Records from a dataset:
◆ ◆ ◆

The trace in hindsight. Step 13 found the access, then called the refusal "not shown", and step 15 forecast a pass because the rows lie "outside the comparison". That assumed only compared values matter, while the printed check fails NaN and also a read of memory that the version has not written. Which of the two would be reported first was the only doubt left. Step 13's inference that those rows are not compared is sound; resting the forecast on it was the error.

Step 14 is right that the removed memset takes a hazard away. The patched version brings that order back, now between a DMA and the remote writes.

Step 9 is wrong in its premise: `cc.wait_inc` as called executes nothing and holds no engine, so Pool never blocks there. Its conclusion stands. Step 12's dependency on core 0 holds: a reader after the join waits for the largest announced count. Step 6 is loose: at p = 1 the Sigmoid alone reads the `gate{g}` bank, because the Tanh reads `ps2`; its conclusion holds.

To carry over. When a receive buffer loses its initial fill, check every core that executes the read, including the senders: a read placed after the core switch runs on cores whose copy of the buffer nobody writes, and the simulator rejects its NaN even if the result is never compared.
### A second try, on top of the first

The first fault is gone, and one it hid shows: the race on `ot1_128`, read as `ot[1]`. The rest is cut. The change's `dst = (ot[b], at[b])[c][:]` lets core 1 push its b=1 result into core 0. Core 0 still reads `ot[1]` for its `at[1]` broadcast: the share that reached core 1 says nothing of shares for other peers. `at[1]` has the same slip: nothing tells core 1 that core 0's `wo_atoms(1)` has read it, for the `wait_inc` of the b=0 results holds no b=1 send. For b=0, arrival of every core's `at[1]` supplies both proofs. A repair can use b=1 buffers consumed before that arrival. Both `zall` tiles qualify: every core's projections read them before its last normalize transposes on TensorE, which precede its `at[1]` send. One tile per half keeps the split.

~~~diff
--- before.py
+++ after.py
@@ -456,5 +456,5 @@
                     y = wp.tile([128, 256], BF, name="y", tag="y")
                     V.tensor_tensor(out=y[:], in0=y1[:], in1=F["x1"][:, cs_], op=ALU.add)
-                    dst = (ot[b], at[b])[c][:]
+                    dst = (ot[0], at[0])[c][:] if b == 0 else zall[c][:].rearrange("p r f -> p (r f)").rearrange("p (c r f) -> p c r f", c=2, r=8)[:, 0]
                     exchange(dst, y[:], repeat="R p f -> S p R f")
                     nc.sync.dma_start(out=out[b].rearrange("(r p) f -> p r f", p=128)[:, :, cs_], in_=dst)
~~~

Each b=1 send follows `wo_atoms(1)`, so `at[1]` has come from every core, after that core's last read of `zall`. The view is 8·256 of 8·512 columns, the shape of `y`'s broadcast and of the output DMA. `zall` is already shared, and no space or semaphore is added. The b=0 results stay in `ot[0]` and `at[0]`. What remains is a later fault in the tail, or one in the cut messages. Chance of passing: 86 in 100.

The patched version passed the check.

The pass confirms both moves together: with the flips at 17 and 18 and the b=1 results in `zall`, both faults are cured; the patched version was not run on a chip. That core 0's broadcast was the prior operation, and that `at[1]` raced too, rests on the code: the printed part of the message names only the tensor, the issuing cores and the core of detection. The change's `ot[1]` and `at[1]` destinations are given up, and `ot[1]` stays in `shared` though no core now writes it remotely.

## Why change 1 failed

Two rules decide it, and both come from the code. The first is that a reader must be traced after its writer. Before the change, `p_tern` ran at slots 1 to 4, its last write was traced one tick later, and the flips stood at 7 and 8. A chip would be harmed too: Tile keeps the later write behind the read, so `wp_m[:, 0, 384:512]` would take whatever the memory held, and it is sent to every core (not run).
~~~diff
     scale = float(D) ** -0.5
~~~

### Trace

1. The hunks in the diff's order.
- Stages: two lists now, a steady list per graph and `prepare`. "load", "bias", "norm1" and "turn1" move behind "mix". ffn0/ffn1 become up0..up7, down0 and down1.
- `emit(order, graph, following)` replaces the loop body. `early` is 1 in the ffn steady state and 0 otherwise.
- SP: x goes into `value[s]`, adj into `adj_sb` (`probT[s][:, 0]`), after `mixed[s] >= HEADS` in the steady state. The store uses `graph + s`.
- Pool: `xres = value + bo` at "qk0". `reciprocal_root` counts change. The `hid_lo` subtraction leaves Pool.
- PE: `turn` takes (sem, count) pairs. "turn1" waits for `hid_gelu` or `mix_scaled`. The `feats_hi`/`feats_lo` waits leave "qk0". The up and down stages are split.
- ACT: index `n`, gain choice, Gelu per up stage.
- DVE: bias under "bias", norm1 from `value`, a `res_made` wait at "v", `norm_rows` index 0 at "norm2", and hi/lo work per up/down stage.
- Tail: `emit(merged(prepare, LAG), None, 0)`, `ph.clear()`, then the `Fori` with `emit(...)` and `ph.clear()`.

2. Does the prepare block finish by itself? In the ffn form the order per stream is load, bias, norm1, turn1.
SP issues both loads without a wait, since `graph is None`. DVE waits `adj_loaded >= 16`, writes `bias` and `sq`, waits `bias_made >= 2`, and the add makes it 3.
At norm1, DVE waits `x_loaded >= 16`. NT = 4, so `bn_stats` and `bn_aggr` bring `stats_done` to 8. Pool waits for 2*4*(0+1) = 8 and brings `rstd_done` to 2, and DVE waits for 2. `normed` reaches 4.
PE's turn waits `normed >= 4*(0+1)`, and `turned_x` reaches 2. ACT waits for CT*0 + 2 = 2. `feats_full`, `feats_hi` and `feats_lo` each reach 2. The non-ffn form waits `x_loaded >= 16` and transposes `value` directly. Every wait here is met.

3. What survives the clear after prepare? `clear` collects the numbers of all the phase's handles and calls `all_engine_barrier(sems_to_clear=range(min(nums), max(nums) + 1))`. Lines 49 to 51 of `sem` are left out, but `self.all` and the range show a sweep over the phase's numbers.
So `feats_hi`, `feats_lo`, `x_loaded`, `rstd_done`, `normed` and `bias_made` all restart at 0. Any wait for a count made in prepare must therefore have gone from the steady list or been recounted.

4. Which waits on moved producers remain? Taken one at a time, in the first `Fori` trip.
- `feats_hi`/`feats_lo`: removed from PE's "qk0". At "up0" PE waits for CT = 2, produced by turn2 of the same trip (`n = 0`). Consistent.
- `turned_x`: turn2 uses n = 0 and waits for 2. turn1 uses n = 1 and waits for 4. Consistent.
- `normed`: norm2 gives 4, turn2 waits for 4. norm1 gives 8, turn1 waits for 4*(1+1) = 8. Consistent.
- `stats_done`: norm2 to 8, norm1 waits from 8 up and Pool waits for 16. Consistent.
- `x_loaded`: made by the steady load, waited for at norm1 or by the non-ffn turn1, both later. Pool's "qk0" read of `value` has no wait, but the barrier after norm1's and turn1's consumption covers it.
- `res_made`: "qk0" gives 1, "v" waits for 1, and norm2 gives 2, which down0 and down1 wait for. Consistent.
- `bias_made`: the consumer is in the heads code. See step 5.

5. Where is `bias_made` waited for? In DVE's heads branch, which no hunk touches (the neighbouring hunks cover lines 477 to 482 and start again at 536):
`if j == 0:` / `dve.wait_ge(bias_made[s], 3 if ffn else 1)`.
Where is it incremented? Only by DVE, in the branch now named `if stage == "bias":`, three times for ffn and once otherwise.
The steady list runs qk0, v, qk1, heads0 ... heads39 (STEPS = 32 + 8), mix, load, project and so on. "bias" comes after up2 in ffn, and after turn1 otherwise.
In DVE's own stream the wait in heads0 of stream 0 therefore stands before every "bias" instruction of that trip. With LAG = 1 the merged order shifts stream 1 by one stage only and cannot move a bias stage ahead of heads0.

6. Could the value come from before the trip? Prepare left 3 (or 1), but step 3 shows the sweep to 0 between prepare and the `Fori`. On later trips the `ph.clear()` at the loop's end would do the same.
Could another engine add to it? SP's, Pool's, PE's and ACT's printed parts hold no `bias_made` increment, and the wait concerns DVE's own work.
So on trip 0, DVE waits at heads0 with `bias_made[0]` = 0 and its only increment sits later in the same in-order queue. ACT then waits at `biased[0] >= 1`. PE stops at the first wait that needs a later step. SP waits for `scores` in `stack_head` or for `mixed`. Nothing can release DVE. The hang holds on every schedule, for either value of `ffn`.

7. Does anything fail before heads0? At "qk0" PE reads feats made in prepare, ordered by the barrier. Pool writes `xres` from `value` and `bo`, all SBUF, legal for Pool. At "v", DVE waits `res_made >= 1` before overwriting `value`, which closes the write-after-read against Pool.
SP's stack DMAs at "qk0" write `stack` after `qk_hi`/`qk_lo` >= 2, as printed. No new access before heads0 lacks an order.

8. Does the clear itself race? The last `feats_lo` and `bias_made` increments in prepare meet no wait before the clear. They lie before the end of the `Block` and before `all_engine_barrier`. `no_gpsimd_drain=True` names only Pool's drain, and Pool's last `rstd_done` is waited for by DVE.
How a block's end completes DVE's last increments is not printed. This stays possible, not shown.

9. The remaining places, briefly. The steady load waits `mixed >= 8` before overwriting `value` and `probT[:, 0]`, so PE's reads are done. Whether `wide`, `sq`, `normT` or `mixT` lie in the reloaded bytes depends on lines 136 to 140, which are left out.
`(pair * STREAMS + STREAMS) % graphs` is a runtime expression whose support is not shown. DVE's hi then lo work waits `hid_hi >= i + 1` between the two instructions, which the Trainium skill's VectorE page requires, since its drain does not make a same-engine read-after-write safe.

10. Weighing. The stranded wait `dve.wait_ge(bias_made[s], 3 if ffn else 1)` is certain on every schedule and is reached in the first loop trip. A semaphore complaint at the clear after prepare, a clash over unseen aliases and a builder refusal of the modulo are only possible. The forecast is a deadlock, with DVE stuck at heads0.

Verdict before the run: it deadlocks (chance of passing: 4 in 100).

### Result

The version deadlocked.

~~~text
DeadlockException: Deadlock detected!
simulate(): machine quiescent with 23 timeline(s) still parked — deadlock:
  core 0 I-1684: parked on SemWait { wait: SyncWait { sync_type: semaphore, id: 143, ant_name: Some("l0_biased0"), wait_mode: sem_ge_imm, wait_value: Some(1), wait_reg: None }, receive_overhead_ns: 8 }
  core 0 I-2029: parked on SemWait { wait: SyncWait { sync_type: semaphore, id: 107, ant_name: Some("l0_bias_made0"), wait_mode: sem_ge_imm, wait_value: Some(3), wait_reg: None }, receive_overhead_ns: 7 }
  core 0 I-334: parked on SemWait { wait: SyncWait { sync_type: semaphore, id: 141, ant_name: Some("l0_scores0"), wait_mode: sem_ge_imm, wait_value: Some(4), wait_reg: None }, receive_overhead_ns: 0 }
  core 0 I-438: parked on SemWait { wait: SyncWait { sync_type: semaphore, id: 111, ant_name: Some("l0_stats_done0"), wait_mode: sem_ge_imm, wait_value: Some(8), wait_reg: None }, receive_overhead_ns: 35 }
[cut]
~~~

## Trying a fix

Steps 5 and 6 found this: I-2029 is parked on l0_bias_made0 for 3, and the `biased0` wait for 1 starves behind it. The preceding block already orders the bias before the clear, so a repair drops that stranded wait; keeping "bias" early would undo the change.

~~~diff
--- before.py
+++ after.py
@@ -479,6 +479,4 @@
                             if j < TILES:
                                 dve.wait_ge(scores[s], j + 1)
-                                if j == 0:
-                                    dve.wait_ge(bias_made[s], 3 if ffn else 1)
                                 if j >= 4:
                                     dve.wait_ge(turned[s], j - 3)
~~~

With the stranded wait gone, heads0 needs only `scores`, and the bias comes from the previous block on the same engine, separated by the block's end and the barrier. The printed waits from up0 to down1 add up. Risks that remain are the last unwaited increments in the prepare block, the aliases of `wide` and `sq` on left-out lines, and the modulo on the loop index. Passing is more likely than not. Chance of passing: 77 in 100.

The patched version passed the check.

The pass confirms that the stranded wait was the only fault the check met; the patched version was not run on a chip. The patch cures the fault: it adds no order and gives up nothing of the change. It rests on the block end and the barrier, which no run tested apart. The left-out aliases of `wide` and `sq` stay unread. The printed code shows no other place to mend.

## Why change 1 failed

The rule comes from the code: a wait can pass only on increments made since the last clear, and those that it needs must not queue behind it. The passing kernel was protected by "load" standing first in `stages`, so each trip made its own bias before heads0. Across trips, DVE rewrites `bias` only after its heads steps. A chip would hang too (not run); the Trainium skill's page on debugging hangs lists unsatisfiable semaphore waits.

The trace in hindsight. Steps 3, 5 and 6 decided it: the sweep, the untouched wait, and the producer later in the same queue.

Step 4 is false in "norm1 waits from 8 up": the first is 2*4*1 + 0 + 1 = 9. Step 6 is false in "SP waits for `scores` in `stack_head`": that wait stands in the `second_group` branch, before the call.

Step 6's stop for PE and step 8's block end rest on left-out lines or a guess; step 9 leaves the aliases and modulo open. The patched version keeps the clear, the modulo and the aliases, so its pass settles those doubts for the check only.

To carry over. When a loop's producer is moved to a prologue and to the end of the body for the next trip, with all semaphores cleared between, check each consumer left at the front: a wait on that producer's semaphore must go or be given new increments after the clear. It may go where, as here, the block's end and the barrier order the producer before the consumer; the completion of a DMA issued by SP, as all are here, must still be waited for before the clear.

◆ ◆ ◆

WHAT YOU HAVE TO DO => Your answer must be the lines above from the one containing "or been recounted." to the one containing "See step 5.", both included, restated word for word.

TASK ANSWER =>
So `feats_hi`, `feats_lo`, `x_loaded`, `rstd_done`, `normed` and `bias_made` all restart at 0. Any wait for a count made in prepare must therefore have gone from the steady list or been recounted.

4. Which waits on moved producers remain? Taken one at a time, in the first `Fori` trip.
- `feats_hi`/`feats_lo`: removed from PE's "qk0". At "up0" PE waits for CT = 2, produced by turn2 of the same trip (`n = 0`). Consistent.
- `turned_x`: turn2 uses n = 0 and waits for 2. turn1 uses n = 1 and waits for 4. Consistent.
- `normed`: norm2 gives 4, turn2 waits for 4. norm1 gives 8, turn1 waits for 4*(1+1) = 8. Consistent.
- `stats_done`: norm2 to 8, norm1 waits from 8 up and Pool waits for 16. Consistent.
- `x_loaded`: made by the steady load, waited for at norm1 or by the non-ffn turn1, both later. Pool's "qk0" read of `value` has no wait, but the barrier after norm1's and turn1's consumption covers it.
- `res_made`: "qk0" gives 1, "v" waits for 1, and norm2 gives 2, which down0 and down1 wait for. Consistent.
- `bias_made`: the consumer is in the heads code. See step 5.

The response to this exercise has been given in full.